Estimating near-verbatim extraction risk in language models with decoding-constrained beam search
A. Feder Cooper, Mark A. Lemley, Christopher De Sa, Lea Duesterwald, Allison Casasola, Jamie Hayes, Katherine Lee, Daniel E. Ho, Percy Liang

TL;DR
This paper introduces a decoding-constrained beam search method to efficiently estimate near-verbatim extraction risks in language models, revealing more extractable sequences and risk patterns than traditional verbatim methods.
Contribution
The authors propose a novel decoding-constrained beam search technique that provides deterministic lower bounds on near-verbatim extraction risk with significantly reduced computational cost.
Findings
Reveals many more extractable sequences than verbatim methods
Shows larger per-sequence extraction mass in models
Identifies patterns in extraction risk across model sizes and text types
Abstract
Recent work shows that standard greedy-decoding extraction methods for quantifying memorization in LLMs miss how extraction risk varies across sequences.

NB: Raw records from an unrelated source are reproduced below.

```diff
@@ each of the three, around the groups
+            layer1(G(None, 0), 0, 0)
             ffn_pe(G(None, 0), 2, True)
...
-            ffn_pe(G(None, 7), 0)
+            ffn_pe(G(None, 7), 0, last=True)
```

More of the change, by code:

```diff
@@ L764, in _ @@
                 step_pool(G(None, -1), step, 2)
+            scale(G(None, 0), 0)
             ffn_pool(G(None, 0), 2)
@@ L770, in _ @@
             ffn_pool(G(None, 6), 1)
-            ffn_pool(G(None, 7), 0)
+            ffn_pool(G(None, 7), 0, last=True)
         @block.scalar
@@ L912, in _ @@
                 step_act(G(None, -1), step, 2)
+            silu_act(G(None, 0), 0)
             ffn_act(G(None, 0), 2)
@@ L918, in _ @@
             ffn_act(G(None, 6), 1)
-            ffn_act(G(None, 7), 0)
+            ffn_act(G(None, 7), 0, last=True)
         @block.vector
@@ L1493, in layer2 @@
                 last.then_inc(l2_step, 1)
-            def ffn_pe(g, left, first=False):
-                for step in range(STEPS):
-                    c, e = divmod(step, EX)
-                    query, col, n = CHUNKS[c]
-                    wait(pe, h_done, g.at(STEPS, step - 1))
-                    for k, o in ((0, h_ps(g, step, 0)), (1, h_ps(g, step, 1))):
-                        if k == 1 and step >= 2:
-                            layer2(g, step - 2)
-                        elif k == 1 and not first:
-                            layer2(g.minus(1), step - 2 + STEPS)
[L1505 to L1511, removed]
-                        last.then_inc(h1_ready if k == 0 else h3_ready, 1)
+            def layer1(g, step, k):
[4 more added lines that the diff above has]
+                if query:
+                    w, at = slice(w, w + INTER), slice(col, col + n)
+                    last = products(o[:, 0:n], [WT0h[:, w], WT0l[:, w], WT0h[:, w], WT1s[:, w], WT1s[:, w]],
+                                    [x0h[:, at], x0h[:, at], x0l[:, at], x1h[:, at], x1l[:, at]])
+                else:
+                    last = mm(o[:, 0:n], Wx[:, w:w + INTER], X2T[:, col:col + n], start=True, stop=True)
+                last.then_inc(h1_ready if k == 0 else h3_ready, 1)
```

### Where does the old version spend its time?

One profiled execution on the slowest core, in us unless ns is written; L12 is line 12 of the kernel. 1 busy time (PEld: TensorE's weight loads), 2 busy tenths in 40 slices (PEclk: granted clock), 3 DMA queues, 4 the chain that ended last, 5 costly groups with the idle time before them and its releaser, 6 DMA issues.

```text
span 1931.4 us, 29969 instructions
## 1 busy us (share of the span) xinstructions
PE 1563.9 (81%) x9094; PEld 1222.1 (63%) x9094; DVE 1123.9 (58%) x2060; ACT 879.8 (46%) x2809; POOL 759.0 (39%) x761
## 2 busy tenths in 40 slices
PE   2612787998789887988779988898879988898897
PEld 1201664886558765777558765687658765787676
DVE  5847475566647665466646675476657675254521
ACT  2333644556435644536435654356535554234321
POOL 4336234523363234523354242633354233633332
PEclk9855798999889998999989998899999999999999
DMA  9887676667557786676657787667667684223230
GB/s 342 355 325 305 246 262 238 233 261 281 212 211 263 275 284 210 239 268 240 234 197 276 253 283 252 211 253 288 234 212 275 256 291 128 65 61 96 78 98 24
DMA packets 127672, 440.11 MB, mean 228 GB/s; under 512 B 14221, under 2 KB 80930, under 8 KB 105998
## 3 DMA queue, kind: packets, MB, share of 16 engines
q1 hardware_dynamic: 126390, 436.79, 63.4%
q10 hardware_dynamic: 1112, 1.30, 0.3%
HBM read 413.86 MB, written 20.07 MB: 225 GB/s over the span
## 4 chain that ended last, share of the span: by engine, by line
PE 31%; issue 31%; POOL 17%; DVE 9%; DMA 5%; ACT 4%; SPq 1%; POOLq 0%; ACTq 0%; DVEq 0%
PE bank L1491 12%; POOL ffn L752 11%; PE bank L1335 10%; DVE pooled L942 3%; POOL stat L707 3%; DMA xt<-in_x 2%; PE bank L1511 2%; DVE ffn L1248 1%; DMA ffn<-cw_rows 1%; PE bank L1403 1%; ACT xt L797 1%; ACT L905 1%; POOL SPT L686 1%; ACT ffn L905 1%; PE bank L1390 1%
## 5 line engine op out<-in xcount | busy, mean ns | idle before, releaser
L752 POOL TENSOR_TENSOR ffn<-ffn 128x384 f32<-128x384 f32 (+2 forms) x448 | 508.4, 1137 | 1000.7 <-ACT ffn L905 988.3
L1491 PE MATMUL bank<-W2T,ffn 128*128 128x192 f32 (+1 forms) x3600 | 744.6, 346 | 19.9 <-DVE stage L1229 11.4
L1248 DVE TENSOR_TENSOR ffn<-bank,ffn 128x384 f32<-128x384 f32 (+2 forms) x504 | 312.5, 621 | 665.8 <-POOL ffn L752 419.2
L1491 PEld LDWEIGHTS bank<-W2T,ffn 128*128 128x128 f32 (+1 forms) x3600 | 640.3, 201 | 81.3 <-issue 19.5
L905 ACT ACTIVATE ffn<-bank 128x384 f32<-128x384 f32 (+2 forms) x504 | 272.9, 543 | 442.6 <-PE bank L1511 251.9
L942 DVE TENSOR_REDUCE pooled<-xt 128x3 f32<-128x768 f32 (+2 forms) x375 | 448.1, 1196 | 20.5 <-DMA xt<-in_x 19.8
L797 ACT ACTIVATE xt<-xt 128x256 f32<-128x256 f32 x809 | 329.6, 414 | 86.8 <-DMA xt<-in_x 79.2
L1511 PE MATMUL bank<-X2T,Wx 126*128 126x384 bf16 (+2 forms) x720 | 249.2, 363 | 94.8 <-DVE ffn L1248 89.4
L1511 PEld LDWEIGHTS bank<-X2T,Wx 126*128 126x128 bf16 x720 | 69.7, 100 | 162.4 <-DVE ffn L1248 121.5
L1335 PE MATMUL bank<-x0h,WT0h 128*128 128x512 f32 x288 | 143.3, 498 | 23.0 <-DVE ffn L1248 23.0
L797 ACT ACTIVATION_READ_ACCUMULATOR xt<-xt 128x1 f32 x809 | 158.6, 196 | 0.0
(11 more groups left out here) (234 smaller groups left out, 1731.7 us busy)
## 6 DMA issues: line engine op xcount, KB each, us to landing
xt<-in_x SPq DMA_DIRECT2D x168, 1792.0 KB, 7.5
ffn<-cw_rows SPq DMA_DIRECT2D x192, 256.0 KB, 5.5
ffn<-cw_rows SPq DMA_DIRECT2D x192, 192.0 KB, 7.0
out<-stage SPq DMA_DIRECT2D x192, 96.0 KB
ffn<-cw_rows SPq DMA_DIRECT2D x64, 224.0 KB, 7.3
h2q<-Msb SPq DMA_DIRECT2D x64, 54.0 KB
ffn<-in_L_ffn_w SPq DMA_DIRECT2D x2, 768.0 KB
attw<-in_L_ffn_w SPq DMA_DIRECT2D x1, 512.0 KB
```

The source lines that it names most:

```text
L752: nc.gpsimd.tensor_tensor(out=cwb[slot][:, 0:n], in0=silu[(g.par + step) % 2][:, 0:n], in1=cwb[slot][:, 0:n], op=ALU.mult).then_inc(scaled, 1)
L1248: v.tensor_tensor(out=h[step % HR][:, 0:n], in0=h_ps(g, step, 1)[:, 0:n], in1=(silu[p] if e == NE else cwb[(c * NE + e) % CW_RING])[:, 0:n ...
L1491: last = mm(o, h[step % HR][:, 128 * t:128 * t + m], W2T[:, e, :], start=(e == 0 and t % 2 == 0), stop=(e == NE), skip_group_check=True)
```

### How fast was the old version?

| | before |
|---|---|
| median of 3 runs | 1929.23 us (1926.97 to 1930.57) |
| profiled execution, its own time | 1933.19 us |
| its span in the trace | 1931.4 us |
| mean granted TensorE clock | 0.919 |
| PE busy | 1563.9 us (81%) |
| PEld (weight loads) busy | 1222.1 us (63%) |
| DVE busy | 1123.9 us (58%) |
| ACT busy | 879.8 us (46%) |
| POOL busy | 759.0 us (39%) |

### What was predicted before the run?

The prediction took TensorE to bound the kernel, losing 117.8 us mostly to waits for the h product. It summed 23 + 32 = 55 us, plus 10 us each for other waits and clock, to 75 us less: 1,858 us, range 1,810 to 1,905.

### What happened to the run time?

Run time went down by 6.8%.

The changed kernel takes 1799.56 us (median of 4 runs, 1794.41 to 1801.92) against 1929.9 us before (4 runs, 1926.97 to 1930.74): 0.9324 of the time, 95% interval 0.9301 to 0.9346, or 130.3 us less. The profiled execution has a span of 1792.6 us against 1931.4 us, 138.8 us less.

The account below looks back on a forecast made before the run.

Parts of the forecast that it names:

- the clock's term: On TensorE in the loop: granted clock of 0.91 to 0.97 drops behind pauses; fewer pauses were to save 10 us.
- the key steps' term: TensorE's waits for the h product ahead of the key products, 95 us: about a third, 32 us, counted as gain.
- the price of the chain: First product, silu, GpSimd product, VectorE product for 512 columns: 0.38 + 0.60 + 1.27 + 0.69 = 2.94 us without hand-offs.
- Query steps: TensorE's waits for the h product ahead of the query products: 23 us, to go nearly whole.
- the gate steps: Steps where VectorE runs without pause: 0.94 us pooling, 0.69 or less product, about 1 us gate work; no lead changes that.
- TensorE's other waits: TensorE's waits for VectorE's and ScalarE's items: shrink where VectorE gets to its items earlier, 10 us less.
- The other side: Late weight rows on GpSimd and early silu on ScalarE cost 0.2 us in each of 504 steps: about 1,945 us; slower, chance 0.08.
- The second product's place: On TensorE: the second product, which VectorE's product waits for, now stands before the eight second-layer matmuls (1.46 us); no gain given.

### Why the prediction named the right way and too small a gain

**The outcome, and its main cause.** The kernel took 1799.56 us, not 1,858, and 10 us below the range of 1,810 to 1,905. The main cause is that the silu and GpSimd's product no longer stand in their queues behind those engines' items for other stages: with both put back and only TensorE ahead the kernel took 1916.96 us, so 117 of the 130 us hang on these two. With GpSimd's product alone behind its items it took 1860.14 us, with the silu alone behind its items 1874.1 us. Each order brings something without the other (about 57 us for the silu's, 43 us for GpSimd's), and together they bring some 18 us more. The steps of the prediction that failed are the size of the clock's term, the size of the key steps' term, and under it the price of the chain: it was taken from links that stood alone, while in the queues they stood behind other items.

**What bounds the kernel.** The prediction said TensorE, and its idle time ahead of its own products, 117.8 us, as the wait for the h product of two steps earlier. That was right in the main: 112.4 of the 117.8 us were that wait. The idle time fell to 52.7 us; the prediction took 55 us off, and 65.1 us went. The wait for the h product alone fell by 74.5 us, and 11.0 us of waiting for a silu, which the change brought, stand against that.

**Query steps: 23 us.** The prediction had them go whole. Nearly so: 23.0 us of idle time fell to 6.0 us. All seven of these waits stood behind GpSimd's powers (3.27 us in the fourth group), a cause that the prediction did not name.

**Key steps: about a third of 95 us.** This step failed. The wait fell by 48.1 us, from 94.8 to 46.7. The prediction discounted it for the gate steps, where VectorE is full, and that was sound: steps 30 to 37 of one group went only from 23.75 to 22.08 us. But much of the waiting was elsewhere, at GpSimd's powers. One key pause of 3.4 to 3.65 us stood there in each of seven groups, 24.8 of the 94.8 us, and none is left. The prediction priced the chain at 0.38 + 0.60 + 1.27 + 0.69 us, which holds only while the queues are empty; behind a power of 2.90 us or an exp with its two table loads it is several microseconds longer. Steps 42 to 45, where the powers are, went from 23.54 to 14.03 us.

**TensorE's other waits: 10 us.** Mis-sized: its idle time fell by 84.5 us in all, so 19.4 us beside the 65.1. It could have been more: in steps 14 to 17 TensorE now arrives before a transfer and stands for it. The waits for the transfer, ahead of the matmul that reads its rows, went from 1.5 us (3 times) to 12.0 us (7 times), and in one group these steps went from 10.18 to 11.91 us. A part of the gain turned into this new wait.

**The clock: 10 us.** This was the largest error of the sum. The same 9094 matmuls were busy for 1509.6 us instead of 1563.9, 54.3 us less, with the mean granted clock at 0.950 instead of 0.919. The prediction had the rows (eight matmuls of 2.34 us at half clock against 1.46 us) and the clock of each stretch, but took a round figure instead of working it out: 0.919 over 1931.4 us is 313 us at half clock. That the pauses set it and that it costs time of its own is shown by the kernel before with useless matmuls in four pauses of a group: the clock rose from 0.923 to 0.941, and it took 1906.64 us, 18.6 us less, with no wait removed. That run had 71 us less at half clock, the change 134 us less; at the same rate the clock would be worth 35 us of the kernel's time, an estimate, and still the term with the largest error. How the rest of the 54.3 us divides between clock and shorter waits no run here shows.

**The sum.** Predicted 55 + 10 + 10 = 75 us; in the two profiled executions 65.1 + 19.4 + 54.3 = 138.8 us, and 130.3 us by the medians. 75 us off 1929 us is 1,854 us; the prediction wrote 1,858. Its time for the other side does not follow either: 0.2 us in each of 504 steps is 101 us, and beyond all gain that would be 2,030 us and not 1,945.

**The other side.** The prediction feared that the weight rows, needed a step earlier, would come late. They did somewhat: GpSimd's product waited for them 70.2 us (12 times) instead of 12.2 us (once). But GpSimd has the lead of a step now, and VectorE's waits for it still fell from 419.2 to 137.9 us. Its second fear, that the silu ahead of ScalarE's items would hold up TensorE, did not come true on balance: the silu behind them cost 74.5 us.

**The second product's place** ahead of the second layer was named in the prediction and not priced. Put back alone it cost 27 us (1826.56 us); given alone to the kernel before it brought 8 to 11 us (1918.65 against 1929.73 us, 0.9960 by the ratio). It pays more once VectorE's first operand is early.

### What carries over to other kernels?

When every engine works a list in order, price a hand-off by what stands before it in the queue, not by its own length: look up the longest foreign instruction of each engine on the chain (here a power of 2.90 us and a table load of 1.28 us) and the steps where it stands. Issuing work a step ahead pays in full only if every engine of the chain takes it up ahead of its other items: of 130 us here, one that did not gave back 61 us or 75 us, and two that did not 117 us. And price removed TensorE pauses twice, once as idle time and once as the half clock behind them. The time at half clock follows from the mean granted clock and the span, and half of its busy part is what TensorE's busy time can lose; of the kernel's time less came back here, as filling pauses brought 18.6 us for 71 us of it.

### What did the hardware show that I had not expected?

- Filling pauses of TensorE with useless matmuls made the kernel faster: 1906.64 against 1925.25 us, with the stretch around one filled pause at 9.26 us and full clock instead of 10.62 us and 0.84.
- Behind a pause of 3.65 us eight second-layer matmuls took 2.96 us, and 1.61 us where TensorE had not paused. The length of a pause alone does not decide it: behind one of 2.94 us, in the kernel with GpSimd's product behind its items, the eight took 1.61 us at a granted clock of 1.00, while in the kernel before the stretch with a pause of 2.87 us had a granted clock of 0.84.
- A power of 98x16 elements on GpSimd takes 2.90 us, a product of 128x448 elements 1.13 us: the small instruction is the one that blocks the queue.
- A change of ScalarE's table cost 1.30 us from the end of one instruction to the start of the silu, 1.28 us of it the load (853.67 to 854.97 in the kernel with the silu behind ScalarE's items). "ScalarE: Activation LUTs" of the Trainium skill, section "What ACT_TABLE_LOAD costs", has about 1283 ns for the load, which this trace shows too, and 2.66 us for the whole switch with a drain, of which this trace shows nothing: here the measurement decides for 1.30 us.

Probabilistic extraction -- computing the probability of generating a target suffix given a prefix under a decoding scheme -- addresses this, but is tractable only for verbatim memorization, missing near-verbatim instances that pose similar privacy and copyright risks. Quantifying near-verbatim extraction risk is expensive: the set of near-verbatim suffixes is combinatorially large, and reliable Monte Carlo (MC) estimation can require ~100,000 samples per sequence. To mitigate this cost, we introduce decoding-constrained beam search, which yields deterministic lower bounds on near-verbatim extraction risk at a cost comparable to ~20 MC samples per sequence. Across experiments, our approach surfaces information invisible to verbatim…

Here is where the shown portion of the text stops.